The impact of B cells in MS has been suggested by their presence in the cerebrospinal fluid of patients with the disease.7 In addition, B cells have a receptor for EBV and may become immortalized after in vitro infection with the virus.7 A recent investigation of the potential link between the 2 diseases sought to determine whether gene expression and transcription networks in EBV-transformed B cells varied between patients with MS and their healthy siblings.7 Differential expression of several genes was apparent. In the samples from the MS patients, the gene products TCF2, CXCL10, and FUT4 were up-regulated, whereas CDC5L, TNFRSF19, and HLA-DR were down-regulated.
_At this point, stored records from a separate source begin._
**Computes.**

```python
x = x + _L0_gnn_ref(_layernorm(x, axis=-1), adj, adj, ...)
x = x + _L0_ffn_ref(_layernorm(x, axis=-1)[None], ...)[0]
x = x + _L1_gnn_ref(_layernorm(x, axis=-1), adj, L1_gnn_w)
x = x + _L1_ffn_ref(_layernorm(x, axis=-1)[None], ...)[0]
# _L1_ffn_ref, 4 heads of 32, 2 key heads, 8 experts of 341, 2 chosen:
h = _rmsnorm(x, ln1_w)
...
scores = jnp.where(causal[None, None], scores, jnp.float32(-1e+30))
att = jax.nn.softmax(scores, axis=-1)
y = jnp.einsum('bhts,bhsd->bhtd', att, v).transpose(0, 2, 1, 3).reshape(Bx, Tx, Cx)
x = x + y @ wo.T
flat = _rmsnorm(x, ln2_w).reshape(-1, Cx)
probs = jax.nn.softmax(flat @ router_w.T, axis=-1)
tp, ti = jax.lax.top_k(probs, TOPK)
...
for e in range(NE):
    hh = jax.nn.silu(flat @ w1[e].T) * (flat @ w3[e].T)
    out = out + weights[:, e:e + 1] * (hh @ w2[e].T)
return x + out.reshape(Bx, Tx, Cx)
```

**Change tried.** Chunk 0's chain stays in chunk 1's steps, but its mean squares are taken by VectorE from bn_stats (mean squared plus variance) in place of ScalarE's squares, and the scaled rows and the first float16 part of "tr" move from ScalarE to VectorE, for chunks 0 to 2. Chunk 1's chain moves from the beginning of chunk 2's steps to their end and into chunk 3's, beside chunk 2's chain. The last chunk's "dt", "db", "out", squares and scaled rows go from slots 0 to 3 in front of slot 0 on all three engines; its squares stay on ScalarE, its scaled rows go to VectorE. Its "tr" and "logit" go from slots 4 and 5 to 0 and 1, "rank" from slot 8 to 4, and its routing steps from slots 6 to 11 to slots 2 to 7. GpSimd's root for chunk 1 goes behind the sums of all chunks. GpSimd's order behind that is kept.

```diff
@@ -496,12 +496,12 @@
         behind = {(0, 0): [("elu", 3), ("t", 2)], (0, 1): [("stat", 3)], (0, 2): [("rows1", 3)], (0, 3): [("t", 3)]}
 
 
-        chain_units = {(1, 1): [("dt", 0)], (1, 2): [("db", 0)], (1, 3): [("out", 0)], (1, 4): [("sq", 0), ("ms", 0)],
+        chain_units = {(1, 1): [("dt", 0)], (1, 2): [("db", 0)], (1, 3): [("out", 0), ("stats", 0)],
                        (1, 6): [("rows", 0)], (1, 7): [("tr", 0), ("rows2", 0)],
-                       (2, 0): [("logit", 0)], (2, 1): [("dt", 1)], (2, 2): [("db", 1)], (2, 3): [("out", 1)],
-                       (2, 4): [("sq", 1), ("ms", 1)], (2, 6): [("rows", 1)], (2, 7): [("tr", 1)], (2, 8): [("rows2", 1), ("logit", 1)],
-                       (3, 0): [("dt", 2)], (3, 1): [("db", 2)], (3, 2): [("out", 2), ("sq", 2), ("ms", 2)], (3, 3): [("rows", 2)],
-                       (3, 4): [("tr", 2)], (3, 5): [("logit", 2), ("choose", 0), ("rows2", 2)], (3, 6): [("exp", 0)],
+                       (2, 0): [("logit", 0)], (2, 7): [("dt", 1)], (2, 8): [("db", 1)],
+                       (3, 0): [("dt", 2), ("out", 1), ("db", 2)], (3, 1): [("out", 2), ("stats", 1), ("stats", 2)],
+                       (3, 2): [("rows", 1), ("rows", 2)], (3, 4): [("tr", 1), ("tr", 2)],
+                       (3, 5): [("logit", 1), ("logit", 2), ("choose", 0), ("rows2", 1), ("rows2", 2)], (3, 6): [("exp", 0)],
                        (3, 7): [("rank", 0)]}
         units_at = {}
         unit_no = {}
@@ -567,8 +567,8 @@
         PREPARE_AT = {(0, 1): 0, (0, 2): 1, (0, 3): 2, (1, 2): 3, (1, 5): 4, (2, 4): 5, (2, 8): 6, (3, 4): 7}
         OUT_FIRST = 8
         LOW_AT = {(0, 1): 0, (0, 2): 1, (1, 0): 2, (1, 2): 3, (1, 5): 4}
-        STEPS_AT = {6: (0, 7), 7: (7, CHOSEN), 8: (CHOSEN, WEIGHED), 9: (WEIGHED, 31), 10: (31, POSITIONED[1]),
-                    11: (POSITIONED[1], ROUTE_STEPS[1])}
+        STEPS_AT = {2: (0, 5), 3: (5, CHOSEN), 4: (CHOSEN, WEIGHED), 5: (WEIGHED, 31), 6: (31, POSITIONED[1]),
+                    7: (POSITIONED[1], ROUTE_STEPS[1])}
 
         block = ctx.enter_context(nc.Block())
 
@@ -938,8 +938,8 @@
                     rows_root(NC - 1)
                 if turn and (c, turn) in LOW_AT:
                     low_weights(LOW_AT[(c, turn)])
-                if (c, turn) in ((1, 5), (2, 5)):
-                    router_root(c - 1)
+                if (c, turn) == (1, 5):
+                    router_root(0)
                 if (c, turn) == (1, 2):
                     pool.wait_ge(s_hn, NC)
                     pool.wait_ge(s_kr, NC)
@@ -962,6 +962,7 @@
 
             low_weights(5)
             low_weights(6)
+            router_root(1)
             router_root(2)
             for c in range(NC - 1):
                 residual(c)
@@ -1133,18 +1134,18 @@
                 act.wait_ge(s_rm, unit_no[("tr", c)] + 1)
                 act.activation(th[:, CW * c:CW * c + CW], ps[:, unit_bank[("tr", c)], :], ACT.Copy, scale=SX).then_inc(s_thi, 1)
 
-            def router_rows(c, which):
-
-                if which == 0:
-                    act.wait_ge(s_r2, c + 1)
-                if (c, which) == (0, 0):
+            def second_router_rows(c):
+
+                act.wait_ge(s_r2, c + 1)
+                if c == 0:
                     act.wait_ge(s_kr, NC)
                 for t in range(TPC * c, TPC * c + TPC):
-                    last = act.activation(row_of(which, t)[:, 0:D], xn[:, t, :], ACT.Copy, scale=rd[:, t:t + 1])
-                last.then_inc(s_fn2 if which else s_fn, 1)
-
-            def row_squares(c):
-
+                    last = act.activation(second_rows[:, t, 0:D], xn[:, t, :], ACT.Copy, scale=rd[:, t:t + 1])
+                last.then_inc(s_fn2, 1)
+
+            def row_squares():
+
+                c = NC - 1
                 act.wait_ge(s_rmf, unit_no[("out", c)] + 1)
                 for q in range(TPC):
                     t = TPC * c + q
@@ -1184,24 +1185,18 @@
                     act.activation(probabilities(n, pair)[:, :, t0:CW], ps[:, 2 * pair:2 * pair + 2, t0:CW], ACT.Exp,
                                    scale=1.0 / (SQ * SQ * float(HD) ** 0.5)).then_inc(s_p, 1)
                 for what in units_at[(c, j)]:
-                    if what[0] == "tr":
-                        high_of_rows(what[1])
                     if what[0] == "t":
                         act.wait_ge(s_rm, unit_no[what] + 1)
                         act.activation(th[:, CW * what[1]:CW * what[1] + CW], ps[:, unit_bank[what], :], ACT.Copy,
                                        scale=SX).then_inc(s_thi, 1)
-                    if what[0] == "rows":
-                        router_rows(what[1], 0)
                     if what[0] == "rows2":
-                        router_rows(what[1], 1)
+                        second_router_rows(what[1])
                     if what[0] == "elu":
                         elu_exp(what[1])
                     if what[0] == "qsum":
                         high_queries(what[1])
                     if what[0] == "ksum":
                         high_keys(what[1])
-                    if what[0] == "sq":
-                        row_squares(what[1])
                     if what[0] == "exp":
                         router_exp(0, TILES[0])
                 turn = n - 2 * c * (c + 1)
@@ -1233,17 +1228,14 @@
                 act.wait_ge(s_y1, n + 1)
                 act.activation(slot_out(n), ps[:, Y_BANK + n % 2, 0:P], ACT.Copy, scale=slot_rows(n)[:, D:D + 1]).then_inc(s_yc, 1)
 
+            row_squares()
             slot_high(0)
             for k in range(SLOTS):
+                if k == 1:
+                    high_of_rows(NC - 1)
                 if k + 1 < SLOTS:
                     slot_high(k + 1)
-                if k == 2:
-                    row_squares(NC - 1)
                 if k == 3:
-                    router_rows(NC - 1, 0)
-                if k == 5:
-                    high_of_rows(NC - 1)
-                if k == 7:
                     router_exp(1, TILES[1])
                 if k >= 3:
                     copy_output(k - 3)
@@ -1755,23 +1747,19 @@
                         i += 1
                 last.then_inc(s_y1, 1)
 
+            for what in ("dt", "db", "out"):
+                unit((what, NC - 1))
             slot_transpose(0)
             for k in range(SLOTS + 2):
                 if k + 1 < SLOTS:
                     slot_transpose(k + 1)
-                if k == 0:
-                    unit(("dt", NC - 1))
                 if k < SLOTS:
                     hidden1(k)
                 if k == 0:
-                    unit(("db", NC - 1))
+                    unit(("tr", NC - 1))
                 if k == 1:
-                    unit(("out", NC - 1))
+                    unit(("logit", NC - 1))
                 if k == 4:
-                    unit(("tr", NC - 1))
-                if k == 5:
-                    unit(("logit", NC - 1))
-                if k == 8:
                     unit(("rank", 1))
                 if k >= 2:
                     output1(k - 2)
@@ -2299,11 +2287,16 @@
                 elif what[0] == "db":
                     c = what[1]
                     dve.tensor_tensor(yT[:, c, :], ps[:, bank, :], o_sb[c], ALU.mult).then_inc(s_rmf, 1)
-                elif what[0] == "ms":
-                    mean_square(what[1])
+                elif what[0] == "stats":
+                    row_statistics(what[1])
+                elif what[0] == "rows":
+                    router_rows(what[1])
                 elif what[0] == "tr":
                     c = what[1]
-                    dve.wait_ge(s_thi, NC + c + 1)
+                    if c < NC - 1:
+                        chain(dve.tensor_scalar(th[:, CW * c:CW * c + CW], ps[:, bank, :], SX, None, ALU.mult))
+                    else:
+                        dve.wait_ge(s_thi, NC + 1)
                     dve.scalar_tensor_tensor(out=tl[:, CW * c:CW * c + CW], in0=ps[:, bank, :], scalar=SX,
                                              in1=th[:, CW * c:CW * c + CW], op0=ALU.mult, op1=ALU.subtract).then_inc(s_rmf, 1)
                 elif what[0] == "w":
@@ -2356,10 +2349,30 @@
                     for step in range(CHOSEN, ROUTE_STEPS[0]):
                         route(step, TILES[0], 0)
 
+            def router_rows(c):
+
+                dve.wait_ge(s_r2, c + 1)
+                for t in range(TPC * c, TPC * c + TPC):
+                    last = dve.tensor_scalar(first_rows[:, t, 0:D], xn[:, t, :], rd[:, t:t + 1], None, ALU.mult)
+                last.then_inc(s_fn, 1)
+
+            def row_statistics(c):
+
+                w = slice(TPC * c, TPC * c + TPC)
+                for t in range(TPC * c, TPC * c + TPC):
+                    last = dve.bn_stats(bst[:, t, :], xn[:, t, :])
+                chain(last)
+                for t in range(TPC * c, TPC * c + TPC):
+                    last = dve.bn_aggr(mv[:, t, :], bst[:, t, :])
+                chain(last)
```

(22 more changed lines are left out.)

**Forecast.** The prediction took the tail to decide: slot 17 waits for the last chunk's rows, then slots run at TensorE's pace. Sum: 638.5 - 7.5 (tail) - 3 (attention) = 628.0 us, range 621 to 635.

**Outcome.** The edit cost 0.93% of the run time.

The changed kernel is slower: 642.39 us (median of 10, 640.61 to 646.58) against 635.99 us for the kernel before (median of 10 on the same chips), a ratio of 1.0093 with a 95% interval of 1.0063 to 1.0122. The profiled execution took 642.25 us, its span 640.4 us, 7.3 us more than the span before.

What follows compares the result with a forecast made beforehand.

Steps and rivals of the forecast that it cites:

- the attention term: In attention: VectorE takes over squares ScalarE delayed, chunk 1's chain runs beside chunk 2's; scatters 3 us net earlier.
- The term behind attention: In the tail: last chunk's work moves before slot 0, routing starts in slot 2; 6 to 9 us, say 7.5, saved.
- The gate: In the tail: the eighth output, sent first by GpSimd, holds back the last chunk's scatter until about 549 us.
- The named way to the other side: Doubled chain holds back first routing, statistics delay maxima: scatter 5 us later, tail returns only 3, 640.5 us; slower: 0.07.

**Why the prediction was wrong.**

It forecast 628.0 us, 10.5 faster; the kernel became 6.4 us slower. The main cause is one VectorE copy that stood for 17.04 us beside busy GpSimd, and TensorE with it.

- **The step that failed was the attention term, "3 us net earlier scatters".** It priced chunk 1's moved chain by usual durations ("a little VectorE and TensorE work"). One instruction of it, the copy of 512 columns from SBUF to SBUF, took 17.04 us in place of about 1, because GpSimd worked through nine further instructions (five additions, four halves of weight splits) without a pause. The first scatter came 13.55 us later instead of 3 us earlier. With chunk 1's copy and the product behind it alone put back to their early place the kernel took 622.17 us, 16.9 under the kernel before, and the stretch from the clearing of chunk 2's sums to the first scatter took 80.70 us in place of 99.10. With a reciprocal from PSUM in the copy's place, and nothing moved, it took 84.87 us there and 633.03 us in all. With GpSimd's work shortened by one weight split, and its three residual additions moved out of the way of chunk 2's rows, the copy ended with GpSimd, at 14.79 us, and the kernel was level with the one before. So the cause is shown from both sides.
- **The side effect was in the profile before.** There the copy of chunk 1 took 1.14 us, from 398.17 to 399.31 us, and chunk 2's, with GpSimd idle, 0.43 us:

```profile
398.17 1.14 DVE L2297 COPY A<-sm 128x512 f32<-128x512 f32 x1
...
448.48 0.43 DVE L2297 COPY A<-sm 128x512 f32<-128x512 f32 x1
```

Two intersecting clusters of transcriptional factors were identified, a larger one governed by the up-regulated TCF2 and a smaller one regulated by the down-regulated CDC5L. Previous work had demonstrated that TCF2 up-regulates chemokine receptor 1 (CCR1; CC motif), a molecule expressed on T cells and macrophages.7,8 Numerous CCR1-positive infiltrating macrophages were found in MS plaques. CCR1 has also been linked to newly infiltrated monocytes in MS lesions. These and other observations have led researchers to propose that TCF2 may play a central role in the pathogenesis of MS.7 No role has yet been characterized for CDC5L.

Additional evidence has suggested that EBV persistence and reactivation in the CNS may be a key contributor to the development of MS.9 Postmortem examination of brain tissue from MS patients revealed evidence of EBV infection in a substantial proportion of brain-infiltrating B cells as well as in plasma cells (in nearly 100% of cases). Abnormal accumulation of EBV-infected cells did not correlate with disease course or duration, gender, age at disease onset, or immunosuppressive therapy. Furthermore, no such findings were evident in cases involving other inflammatory neurologic diseases.9

Another line of inquiry has been prompted by epidemiologic evidence showing that individuals with low vitamin D levels are more prone to develop MS.10,11 Notably, vitamin D receptors are expressed on B cells infected by EBV, on antigen-presenting cells, and on activated lymphocytes.12 Moreover, dihydroxyvitamin D3 (the isoactive metabolite of vitamin D) suppresses antibody production and T-cell proliferation; the T cells also trend toward a less detrimental Th2 phenotype. Vitamin D may therefore protect against MS by modulating the immune response to EBV. It has been suggested in this regard that Theiler’s murine encephalomyelitis virus model of MS may be appropriate for studying the impact of vitamin D supplementation.12 This is because demyelinating disease may also be induced in mice by Theiler’s virus, which triggers T cells to become progressively more responsive to myelin epitopes. Thus, studies of vitamin D supplementation or deprivation in Theiler’s model could provide further insight into the interrelation of immune responses to viruses and vitamin D in MS.12 However, such studies have yet to be conducted.

Conclusions

Evidence of links between B cells, EBV, and MS appears to be mounting. Future studies may shed more light on these associations, potentially leading to novel therapeutic interventions as well as strategies for preventing MS.